Focus on Culinary Travel

TW illustration by Jenn Martins

TW illustration by Jenn Martins

The words local, experiential and immersive are so commonplace when talking about travel that they cannot be called trends, but expectations.

And within those expectations are that, while exploring the world, food experiences will be all of those things.

The World Food Travel Association last month released the World Food Travel Monitor 2020, a follow-up to its report of the same name in 2016.

The research found that while the number of what it considers “culinary travelers” — those who participate in intentional food travel activities and are highly motivated by food — has increased only slightly since then, travelers of all types care more about food and drink. 

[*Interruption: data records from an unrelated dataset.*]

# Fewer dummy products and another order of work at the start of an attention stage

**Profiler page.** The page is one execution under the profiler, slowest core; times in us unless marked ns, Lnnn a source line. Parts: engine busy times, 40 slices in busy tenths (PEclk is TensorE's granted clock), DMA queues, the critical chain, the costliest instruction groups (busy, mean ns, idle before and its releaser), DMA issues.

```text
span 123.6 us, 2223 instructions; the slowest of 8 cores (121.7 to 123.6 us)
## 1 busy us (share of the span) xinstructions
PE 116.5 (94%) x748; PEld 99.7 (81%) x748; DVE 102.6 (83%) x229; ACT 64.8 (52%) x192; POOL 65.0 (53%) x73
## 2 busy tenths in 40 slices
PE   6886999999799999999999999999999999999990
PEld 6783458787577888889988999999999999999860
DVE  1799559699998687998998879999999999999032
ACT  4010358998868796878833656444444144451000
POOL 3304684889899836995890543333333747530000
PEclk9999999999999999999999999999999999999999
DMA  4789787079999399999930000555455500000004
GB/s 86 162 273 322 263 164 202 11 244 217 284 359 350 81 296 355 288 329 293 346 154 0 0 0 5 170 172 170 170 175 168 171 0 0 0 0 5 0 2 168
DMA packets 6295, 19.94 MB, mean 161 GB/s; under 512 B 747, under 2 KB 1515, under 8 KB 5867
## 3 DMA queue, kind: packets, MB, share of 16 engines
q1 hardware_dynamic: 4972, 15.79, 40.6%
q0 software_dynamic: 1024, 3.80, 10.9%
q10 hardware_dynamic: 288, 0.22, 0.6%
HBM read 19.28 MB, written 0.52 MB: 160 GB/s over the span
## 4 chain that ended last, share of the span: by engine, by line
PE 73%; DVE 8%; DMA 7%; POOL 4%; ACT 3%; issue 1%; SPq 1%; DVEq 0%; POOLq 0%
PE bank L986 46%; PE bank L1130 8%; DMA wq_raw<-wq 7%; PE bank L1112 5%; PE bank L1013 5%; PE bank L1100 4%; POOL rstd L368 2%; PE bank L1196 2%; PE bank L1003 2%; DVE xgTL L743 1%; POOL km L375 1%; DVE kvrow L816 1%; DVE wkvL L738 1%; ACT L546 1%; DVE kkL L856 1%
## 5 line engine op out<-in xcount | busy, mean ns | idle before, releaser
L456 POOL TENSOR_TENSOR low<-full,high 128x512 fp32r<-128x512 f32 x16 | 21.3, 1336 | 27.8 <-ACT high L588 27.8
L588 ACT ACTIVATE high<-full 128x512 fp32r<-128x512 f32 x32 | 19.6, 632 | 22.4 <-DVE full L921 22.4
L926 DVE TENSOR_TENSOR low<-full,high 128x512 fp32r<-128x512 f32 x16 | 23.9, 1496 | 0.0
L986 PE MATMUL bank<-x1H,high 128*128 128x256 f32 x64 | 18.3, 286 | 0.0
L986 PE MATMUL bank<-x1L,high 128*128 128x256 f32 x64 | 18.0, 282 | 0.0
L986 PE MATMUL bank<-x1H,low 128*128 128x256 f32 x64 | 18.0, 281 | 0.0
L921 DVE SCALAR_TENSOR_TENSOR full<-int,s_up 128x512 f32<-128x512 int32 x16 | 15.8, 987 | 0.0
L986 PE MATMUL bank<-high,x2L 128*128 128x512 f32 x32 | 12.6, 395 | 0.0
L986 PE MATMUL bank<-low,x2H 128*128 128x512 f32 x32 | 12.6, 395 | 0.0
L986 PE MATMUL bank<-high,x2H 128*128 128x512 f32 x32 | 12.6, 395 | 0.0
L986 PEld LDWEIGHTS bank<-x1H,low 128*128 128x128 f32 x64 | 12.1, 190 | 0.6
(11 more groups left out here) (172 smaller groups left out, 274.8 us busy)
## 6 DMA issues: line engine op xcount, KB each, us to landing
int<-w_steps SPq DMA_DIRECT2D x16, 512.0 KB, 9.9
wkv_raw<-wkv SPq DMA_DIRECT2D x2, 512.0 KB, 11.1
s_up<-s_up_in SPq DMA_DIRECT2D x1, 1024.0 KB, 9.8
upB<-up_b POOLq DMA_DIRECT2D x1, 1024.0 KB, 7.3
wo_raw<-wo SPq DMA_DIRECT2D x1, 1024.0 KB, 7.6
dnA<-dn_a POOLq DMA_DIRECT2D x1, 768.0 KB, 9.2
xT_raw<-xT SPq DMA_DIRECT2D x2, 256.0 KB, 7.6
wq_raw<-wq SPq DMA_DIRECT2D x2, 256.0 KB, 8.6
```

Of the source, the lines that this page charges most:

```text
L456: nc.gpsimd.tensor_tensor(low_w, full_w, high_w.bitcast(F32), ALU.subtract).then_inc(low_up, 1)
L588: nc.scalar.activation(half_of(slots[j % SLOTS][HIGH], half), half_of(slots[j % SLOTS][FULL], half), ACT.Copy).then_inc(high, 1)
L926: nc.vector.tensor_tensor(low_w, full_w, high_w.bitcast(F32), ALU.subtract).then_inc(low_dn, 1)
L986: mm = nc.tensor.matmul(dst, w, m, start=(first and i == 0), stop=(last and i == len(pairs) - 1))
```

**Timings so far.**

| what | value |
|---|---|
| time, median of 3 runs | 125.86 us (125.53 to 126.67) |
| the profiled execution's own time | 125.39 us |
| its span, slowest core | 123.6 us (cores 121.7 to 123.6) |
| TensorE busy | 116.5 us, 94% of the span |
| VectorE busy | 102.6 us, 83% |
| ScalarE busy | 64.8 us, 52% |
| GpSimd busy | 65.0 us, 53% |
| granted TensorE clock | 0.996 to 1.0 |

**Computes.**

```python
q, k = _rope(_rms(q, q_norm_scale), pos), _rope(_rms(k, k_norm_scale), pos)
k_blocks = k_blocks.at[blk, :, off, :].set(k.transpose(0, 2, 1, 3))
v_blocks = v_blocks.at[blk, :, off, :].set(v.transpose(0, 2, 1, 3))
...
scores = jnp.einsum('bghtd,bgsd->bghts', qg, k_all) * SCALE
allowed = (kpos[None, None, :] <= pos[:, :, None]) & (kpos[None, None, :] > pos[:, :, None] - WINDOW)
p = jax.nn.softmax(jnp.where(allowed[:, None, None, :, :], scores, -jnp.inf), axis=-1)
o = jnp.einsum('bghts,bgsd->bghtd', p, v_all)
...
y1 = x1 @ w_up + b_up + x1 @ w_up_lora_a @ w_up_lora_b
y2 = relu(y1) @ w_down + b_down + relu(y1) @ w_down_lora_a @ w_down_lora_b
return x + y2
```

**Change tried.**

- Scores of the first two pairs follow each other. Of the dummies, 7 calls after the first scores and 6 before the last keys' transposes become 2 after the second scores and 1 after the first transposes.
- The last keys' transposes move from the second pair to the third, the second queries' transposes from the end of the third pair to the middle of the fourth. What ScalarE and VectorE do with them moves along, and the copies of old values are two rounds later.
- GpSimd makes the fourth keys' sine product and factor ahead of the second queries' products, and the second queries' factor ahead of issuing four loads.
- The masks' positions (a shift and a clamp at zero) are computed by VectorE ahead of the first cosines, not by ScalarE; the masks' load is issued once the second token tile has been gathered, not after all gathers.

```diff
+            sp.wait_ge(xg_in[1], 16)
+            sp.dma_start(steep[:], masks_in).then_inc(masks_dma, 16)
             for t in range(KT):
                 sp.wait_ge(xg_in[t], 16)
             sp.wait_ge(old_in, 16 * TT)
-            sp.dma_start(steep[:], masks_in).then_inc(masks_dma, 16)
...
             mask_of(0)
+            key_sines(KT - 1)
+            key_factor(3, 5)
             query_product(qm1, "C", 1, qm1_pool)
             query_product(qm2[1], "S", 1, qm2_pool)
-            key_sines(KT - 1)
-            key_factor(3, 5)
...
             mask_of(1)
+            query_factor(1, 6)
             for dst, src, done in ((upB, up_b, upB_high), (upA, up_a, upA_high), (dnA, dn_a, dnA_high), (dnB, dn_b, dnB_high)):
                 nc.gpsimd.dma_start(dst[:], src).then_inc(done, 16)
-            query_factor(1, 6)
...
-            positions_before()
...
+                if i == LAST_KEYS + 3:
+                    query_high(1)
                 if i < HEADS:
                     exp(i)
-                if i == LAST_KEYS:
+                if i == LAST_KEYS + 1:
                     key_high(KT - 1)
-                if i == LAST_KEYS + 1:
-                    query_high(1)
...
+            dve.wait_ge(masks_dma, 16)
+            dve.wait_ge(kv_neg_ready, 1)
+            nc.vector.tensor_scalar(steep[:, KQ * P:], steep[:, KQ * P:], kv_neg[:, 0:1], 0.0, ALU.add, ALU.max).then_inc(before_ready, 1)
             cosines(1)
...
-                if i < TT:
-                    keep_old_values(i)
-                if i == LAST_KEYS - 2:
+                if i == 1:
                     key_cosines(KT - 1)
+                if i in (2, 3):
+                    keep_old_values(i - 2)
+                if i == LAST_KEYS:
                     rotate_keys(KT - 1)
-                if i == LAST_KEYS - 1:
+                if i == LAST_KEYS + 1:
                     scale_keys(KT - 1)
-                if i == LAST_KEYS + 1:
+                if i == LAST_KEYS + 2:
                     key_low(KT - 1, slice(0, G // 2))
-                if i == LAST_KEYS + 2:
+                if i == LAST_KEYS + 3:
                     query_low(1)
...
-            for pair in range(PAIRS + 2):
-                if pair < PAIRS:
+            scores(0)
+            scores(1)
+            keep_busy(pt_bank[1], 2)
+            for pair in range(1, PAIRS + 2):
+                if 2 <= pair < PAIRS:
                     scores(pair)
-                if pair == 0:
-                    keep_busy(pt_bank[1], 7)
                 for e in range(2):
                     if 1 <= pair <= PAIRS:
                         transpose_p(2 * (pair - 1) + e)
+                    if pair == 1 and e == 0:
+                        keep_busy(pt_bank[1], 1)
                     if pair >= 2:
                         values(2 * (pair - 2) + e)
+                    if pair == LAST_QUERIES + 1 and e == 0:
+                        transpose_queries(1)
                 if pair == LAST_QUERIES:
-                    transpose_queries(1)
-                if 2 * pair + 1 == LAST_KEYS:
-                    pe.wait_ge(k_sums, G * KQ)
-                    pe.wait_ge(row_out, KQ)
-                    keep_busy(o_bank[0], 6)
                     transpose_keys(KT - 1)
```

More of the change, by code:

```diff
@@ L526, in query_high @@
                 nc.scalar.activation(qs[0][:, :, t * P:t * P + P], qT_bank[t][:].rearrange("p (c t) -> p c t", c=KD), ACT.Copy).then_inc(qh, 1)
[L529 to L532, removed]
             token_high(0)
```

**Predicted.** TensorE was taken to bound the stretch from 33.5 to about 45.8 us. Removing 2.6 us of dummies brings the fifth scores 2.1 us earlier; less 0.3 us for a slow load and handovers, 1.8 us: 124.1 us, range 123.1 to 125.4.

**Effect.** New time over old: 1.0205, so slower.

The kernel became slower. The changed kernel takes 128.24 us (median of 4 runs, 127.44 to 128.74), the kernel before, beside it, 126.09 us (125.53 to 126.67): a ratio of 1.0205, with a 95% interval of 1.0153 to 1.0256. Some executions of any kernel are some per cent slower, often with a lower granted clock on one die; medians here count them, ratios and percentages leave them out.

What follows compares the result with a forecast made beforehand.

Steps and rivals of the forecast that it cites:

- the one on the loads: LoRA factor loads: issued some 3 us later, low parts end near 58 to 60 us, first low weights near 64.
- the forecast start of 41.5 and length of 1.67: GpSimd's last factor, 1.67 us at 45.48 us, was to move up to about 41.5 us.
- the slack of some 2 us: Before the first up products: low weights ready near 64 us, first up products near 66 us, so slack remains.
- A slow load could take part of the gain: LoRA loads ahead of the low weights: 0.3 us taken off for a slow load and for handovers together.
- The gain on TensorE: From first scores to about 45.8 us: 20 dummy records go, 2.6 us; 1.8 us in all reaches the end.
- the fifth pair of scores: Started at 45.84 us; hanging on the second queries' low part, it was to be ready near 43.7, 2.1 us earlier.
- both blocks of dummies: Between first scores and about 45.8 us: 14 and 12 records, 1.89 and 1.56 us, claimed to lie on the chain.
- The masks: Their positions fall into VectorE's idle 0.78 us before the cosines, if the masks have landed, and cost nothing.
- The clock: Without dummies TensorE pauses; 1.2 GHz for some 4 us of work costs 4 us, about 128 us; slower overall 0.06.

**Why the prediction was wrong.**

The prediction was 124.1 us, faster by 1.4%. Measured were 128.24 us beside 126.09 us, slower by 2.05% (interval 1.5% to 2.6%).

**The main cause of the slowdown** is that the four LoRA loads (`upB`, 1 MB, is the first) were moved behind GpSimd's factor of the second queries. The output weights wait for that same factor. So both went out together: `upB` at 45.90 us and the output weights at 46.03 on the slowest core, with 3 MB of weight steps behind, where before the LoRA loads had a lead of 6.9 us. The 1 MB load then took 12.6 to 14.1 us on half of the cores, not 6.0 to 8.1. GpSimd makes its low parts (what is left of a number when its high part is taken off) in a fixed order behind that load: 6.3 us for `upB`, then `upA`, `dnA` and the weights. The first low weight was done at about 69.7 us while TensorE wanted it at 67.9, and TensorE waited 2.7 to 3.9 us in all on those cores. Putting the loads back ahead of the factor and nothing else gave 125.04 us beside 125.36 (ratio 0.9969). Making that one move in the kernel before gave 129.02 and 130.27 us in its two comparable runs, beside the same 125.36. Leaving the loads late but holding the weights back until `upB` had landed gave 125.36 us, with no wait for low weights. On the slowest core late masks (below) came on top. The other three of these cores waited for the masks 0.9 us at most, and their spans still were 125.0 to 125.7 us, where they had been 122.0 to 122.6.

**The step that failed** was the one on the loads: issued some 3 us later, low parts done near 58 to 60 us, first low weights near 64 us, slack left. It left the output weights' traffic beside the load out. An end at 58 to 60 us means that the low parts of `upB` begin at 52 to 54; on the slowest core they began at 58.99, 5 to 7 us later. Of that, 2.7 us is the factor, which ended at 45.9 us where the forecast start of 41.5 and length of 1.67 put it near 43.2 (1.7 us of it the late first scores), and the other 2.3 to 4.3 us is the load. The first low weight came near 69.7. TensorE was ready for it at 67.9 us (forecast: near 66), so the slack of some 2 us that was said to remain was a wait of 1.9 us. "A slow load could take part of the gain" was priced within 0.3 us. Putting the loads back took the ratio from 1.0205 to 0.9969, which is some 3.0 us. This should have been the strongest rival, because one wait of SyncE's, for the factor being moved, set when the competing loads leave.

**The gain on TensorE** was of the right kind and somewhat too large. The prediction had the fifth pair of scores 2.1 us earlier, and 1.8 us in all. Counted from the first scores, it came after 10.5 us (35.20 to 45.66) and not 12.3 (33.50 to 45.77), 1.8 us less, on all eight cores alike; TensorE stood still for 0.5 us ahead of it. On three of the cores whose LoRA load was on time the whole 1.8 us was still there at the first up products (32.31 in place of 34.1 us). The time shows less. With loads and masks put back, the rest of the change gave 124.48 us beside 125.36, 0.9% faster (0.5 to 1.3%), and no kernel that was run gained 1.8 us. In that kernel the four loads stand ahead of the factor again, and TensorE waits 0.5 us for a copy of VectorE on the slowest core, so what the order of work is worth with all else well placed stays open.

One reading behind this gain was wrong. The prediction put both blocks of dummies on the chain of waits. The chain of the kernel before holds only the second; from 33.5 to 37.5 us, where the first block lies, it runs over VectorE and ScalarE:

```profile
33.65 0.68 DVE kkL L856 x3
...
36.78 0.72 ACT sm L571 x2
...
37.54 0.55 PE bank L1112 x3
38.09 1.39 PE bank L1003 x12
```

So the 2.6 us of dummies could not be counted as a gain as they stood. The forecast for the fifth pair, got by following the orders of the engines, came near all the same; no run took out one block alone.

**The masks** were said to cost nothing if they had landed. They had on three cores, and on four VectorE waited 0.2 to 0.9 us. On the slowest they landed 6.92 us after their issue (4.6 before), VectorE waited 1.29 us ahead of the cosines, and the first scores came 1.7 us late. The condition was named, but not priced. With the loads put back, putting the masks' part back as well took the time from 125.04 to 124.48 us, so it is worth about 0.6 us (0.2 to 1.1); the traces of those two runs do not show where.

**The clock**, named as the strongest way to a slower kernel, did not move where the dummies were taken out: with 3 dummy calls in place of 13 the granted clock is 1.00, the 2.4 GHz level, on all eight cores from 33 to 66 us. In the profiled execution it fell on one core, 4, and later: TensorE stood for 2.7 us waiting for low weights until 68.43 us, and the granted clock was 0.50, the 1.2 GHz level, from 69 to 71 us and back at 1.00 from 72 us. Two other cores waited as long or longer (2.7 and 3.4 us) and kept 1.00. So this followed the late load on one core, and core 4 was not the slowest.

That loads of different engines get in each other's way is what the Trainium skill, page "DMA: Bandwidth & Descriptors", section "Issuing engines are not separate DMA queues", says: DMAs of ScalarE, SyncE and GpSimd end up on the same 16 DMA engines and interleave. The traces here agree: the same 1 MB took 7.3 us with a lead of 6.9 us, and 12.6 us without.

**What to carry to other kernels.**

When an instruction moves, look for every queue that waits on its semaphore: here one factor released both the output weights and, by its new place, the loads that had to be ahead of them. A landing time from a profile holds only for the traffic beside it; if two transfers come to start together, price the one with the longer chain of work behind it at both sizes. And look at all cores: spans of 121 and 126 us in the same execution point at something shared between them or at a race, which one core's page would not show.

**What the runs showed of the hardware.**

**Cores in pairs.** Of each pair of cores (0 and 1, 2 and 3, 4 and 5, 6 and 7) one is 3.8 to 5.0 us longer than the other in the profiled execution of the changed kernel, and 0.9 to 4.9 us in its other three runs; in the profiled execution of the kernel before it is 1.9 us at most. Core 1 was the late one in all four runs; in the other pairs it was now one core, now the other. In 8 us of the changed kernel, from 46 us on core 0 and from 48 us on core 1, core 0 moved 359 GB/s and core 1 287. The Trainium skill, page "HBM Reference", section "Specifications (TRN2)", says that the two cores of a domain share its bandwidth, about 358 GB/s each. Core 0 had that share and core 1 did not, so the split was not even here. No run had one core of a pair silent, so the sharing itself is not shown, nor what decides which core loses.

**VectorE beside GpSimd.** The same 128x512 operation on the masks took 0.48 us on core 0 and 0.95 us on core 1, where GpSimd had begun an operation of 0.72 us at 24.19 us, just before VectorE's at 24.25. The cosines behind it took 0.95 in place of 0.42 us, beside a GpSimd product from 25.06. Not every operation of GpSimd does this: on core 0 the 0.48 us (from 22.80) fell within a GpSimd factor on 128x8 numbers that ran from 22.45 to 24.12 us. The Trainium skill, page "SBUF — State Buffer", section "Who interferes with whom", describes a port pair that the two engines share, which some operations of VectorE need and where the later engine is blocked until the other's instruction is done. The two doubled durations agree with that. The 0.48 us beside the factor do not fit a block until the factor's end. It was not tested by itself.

Almost 80% of leisure travelers say that good food and drink experiences are important to their satisfaction with a trip. And both culinary travelers and regular leisure travelers say that food and beverage options when traveling are more important to them now than they were five years ago. 

That is certainly apparent in the reports that follow. 

In the past year alone, a major French food brand opened its first hotel, and an airline partnered not just with a chef but with the entire James Beard Foundation. We see a river cruise that’s not even billed as food-themed offering a world-class culinary adventure. Travel agencies are partnering with companies offering in-home culinary experiences with locals, and destinations that never touted their culinary side — were even mocked for it -— are now touting their foodie bona fides.

“Culinary travel is here to stay,” said Erik Wolf, president of the World Food Travel Association. “Those who are interested are more interested than ever, and there are no signs of a decrease. These travelers continue to make destination decisions based on food and drink. Even when it is not their primary motivation, it helps them to choose between destinations.”